-- ACTION ITEM --
For the entries that follow, restate word for word the line containing "From the reference", the line containing "L1_gnn_W2: bfloat16 [128, 256]", and every line that lies between them.

(DATASET ENTRIES begins)

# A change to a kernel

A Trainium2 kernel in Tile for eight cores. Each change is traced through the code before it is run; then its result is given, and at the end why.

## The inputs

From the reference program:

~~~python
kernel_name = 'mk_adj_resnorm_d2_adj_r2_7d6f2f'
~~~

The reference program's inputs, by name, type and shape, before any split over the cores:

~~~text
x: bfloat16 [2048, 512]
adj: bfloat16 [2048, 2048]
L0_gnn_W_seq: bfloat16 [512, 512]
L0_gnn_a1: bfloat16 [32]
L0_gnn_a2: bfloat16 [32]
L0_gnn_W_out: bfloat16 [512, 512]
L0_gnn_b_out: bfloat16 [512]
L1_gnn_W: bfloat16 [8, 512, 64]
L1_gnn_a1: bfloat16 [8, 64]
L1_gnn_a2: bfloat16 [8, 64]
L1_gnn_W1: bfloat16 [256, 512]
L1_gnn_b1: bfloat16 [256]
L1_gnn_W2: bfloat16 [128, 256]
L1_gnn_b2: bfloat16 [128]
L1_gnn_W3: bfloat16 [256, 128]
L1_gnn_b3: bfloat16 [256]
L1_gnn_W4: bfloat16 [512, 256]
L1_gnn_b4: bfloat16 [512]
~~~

(DATASET ENTRIES ends)

-- RESULT BELOW --
From the reference program:

~~~python
kernel_name = 'mk_adj_resnorm_d2_adj_r2_7d6f2f'
~~~

The reference program's inputs, by name, type and shape, before any split over the cores:

~~~text
x: bfloat16 [2048, 512]
adj: bfloat16 [2048, 2048]
L0_gnn_W_seq: bfloat16 [512, 512]
L0_gnn_a1: bfloat16 [32]
L0_gnn_a2: bfloat16 [32]
L0_gnn_W_out: bfloat16 [512, 512]
L0_gnn_b_out: bfloat16 [512]
L1_gnn_W: bfloat16 [8, 512, 64]
L1_gnn_a1: bfloat16 [8, 64]
L1_gnn_a2: bfloat16 [8, 64]
L1_gnn_W1: bfloat16 [256, 512]
L1_gnn_b1: bfloat16 [256]
L1_gnn_W2: bfloat16 [128, 256]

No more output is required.